I relapsed
I'm weak. After nearly four years of almost uninterrupted sobriety, I relapsed this week. I went on a seven-day bender, and it wasn't pretty.
I must admit, I thought I had my addiction whipped. But instead I now realize I just was running away from it. I tried to escape my demons. I moved away, put myself in a situation where I thought I wouldn't have even the hint of temptation, and that was it. I focused my efforts into healthier outlets, and yet I still lapsed.
I started remodeling again.
It all started out so innocent. After meeting a friend for a movie in the South Bay, I stopped by Home Depot to pick up some tools I needed for my bike. I wandered off, and before you know it I'm down in flooring, where I have absolutely no business being in the first place. I'm weak. And I finally broke. Before you know it, I grab a shopping cart and have 7 crates of Pergo loaded up. Like I junkie jumping off the wagon, I went into an orgy of remodeling, spending hundreds of dollars. I don't know how I managed to convince myself of it but I did. Joe, you live in an apartment, you can't be doing this! Yeah, but it's not permanent. It just lies on top of the existing linoleum. It'll even be even with the other carpet. Besides, you hate the carpet in the entryway, as that building they're building next door just tracks tons of dirt onto the white carpet. It never stays clean.

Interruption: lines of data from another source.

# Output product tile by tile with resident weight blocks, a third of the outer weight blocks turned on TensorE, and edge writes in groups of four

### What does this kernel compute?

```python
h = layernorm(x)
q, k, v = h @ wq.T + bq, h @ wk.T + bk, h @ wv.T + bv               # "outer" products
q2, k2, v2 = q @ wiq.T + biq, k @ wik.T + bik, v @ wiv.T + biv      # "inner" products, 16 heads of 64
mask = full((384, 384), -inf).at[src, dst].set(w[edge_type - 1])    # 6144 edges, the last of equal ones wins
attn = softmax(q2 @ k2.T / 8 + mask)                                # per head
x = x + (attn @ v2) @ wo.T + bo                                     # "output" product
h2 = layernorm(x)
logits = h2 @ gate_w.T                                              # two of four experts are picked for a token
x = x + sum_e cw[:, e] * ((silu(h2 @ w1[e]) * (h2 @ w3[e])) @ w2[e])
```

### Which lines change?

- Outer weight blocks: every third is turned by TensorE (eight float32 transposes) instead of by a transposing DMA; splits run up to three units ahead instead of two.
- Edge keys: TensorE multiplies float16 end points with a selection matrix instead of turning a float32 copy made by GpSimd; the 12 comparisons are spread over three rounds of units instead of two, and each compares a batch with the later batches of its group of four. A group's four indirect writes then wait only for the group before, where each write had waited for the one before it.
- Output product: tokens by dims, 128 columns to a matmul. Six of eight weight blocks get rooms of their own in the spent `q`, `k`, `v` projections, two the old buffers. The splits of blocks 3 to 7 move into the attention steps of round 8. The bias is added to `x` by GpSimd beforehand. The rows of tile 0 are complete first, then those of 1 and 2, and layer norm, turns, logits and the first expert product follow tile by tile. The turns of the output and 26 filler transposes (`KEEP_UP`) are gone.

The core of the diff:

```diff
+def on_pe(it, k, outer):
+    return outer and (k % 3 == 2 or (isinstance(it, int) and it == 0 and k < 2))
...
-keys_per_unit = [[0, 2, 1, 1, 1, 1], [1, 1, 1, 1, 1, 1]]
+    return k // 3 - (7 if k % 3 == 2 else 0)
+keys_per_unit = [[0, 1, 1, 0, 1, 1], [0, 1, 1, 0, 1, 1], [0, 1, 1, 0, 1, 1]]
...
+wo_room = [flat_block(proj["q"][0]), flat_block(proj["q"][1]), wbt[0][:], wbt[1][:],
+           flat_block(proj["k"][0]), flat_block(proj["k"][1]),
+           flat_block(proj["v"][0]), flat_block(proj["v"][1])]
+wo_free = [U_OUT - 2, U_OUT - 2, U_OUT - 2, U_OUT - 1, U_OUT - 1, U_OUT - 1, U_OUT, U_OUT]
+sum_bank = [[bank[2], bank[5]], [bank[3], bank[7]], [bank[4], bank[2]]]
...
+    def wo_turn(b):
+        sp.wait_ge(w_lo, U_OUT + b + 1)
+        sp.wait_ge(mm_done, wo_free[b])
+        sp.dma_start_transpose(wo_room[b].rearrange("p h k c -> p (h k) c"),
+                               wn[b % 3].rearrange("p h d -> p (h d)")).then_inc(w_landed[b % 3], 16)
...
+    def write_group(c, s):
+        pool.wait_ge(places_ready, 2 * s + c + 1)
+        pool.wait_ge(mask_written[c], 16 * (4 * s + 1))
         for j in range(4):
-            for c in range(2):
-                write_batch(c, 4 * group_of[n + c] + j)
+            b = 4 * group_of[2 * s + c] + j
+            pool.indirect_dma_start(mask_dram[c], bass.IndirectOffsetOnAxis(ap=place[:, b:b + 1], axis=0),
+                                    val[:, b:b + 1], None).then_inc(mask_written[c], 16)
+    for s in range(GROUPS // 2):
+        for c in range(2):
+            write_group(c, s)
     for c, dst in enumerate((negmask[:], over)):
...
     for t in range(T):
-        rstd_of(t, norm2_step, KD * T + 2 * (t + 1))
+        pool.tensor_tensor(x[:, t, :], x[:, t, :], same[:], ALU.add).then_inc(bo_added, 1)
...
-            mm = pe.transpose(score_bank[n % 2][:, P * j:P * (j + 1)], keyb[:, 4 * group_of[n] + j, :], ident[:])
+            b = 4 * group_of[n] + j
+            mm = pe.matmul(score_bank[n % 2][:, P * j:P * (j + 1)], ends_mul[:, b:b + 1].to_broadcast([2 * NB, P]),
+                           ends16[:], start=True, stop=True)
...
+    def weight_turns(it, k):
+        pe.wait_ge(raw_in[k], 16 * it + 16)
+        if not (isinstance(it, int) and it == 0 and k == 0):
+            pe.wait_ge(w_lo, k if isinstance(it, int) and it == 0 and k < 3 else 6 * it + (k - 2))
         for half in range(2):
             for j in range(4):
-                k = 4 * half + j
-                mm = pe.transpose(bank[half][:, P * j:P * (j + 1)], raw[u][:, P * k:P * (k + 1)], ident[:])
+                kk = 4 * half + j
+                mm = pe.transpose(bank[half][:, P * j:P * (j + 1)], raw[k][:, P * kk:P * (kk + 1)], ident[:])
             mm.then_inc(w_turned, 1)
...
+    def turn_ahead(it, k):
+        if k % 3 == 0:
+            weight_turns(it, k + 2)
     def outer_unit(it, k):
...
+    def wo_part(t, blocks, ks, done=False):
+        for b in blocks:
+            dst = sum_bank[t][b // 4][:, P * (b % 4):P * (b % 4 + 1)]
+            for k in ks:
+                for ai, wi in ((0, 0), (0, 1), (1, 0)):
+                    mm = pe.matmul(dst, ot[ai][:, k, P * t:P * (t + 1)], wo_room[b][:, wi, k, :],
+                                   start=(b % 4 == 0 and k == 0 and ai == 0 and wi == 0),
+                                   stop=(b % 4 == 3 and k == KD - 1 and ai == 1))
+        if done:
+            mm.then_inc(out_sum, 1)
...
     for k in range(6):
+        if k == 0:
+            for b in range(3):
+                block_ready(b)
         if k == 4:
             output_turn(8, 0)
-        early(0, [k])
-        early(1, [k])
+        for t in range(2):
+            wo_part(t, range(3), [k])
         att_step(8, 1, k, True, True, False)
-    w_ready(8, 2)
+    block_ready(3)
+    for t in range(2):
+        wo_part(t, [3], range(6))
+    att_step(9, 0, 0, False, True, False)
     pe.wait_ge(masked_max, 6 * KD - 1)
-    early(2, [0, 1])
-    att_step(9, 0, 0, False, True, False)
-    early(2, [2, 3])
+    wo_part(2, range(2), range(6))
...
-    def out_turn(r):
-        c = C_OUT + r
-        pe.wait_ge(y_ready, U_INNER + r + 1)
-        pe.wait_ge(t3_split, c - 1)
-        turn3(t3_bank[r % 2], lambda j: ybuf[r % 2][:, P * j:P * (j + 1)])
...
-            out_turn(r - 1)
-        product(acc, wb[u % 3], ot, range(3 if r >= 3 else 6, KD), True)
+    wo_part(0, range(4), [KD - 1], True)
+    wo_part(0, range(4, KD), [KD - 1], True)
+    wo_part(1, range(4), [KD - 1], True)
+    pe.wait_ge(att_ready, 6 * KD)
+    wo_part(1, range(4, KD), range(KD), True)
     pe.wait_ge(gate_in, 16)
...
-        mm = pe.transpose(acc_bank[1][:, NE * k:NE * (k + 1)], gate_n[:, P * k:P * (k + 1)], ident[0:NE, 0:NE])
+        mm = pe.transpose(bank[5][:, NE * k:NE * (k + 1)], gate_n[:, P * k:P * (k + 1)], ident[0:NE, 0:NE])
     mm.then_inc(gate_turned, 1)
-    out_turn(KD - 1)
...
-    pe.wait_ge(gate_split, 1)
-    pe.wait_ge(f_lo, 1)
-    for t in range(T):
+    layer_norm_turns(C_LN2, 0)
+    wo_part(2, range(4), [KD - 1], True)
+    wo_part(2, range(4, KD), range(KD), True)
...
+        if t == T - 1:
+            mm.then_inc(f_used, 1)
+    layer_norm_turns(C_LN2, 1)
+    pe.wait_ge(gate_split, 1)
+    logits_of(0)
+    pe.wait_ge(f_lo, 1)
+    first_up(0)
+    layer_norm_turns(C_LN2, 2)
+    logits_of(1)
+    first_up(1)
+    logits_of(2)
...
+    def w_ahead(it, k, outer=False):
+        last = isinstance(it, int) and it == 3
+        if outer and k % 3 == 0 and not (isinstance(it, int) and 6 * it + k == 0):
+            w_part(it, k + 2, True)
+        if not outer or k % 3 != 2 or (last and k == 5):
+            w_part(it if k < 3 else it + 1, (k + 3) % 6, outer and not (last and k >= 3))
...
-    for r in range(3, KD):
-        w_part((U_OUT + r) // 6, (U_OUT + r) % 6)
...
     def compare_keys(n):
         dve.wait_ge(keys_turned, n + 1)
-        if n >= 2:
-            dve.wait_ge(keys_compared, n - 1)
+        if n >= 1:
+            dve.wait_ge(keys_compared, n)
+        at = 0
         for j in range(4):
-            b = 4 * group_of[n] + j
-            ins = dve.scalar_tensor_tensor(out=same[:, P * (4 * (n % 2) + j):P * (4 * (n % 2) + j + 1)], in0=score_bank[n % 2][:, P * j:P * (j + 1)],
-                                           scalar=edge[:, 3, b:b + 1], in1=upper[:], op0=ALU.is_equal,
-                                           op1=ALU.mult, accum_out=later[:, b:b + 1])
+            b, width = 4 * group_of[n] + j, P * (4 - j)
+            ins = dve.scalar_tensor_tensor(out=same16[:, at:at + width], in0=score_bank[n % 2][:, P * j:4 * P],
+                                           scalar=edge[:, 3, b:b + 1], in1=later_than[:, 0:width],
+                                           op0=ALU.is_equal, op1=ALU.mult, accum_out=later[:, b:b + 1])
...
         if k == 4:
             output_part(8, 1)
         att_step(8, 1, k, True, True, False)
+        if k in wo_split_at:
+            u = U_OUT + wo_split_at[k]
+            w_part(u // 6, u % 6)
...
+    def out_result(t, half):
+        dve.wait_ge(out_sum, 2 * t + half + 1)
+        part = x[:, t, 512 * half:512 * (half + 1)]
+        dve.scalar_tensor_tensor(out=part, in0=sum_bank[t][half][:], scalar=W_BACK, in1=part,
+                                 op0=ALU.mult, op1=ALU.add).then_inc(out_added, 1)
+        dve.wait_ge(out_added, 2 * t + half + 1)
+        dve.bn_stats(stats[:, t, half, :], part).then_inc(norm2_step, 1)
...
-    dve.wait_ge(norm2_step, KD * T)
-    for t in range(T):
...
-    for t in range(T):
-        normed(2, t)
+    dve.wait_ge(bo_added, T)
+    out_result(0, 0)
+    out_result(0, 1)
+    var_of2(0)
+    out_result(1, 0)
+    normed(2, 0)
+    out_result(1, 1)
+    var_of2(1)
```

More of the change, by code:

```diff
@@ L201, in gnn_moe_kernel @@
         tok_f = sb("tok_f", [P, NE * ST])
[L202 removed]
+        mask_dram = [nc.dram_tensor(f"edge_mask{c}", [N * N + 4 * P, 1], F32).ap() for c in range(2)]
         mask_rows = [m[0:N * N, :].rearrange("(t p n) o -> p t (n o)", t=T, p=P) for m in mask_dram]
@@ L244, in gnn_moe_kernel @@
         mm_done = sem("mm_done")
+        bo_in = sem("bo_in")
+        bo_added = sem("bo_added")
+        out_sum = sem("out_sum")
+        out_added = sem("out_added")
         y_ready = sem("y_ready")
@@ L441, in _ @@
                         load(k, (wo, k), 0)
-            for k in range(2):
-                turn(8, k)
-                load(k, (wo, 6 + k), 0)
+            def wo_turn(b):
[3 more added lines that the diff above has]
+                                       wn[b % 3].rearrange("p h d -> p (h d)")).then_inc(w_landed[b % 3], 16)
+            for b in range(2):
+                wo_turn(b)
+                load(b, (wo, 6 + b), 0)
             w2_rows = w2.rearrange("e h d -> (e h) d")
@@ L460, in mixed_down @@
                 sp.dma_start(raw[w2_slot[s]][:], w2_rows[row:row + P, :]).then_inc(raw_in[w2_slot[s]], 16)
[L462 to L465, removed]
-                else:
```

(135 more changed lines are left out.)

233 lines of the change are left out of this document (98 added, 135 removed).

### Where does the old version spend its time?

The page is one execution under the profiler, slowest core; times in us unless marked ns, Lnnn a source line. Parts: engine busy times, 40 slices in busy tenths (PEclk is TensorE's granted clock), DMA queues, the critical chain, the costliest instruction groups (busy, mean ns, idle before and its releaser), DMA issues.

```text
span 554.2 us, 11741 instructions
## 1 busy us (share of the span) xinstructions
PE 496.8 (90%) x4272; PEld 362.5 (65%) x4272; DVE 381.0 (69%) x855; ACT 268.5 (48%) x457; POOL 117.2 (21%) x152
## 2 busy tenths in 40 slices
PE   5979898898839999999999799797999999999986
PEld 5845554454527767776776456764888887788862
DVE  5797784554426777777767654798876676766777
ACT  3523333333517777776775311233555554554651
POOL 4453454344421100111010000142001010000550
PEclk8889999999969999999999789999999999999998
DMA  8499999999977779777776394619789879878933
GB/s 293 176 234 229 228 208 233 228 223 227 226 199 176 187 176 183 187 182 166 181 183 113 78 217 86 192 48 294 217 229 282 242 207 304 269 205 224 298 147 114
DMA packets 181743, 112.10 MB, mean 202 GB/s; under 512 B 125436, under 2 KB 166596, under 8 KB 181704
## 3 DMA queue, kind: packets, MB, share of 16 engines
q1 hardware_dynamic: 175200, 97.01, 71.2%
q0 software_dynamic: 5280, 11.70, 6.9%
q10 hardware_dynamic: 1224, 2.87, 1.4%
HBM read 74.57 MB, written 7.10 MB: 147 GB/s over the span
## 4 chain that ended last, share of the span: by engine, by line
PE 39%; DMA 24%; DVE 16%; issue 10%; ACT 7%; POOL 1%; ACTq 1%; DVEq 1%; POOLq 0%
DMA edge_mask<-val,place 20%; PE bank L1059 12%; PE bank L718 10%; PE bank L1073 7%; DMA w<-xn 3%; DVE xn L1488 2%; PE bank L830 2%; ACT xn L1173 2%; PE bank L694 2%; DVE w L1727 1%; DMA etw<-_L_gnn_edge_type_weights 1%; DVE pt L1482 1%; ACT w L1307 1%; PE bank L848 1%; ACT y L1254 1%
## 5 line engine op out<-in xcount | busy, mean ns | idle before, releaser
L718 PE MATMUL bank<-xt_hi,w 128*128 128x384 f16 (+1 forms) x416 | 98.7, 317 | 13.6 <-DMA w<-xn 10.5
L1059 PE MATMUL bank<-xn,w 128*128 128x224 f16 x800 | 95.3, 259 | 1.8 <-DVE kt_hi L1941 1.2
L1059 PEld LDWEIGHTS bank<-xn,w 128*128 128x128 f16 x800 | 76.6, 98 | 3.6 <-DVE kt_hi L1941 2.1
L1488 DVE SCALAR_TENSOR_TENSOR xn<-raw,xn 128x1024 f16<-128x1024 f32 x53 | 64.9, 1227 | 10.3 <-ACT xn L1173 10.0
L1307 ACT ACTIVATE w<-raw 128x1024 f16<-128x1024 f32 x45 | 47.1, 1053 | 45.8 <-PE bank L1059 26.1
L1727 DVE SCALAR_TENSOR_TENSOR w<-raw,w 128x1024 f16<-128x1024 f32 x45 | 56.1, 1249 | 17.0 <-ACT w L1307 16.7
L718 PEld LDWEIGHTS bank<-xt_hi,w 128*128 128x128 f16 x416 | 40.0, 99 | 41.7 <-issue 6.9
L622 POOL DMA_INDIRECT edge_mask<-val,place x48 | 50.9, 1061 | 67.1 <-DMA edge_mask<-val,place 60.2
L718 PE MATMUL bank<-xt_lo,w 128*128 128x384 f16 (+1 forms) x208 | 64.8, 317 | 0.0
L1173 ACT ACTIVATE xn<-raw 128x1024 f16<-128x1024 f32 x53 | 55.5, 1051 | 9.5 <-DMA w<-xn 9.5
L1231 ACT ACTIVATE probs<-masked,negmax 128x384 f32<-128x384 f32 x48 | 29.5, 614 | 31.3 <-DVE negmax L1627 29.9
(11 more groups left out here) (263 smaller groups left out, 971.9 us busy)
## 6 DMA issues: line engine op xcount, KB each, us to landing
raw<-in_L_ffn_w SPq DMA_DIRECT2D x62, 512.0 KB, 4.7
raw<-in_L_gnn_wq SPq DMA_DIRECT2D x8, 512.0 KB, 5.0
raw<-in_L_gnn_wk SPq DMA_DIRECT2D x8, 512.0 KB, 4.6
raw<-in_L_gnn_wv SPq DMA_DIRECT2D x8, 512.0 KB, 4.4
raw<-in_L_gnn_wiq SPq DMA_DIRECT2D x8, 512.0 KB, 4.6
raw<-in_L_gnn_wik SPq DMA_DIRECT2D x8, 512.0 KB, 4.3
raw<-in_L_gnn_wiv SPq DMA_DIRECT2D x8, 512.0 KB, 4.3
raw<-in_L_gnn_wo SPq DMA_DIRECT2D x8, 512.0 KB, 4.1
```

Come on, you know you want it.
And so I check out. I had secretly been planning this nearly since I moved in. I never liked the linoleum in the kitchen and dining room, as it was old and permanently marked up. I had been thinking about getting a new dining room set, but why, when it would just sit on that icky old floor.
I pack up my Saturn, and I even have to put down the back seat to make it all fit. God this feels like old times, the thrill, the release. I race home on 101 and secretly stow it inside. Before you know it, I'm moving furniture, cleaning the surface, and that's when I hit bottom:
I started ripping out carpet.
Now the orgy of destruction really begins, that point where you realize: There's no going back now, baby. You don't get half pregnant.
I start pulling nails out of the concrete floors, pissing off neighbors with noise and hammering. God this carpet is disgusting! Years and years of dirt embedded in the carpet and pad. Man, this feels good to get it out.
I get it all out. Just like old times, my apartment is warm from all the vacuuming out dirt and debris, and stop for a beer. I pause from the shock and awe of devastation. My apartment looks like downtown Baghdad.
But finally, the moment of truth. I can start laying boards down. It seems like it would be pretty easy. But like anything I did, it was my first time doing this, and there's always a learning curve.
The first boards lay down pretty easy. Then trying to get large sections together proves much more difficult. One side would fit in and the other wouldn't. I find little tips and tricks along the way. Luckily the first boards are in the back where people can't see little defects. It starts to get better. But it gets late. I've pissed off my neighbors enough, at least for today.
At this point, I hadn't covered any of the entryway. I have too much detail work to do around the edges and cleaning, stripping pieces of old pad and glue and nails.
The next day I wake up like a bad hangover. I try to focus only on the good. Just look at that brand new flooring. It's a million times better. Then look at the rest. My apartment's in shambles. I do a little bit of work, cleaning and fixing up. But then I have to go to work.
At work I continue on, but after a few hours, I start needing a fix again. I make lists of things I need to do, think about the logistics of this should go here, then I need to do this, I need to pick this up. It consumes me. God I forgot what is this was like. It all looks great in the end, but does it ever end?
I share my plight with some friends and coworkers. Every day I give a report. The kitchen is 50% covered, the living room 40% covered, the entry way 0%. Every day I'd report a little more and a little more.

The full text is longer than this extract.